I have an std::vector of matrices of different sizes and I am going to calculate the square of every matrix. I have two solutions :

1/ Flatten all my matrices, and store them in the device as a huge flat array (float *), with indices of beginning and end of each matrix in that array, and use cublas for example to do the squaring.

2/ store the matrices in a thrust::device_vector<float *> and use thrust::for_each to square them.

Clearly the second solution gives more readable code, but does it impact performance?

I think this is (now) just a repeat of a question you already asked .

Assuming the elementwise operation you want to do is something simple like squaring of each element, there should be little difference in performance or efficiency between the two cases.

This is because such an operation will be memory-bound, meaning its performance will be limited by (GPU) memory bandwidth. Therefore both realizations will have approximately the same limiter, and approximately the same performance.
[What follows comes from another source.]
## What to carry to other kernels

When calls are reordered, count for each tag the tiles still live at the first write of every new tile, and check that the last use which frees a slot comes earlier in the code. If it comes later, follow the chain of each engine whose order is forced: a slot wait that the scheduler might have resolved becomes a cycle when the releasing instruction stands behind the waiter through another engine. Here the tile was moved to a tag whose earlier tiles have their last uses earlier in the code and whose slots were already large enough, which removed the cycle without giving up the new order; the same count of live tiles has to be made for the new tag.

Note that in both of your proposals, the data will ultimately need to be effectively "flattened" in the same way (thrust operations cannot be constructed in a typical or simple fashion to operate on a thrust::device_vector<float *> )

If you already have a mix of thrust and CUBLAS, for example, then you could probably use whichever approach suited you. If, on the other hand, your module used only CUBLAS, and you could realize your operation using either CUBLAS or thrust, I'm not sure I would inject thrust just for this one operation. But that's just a matter of opinion.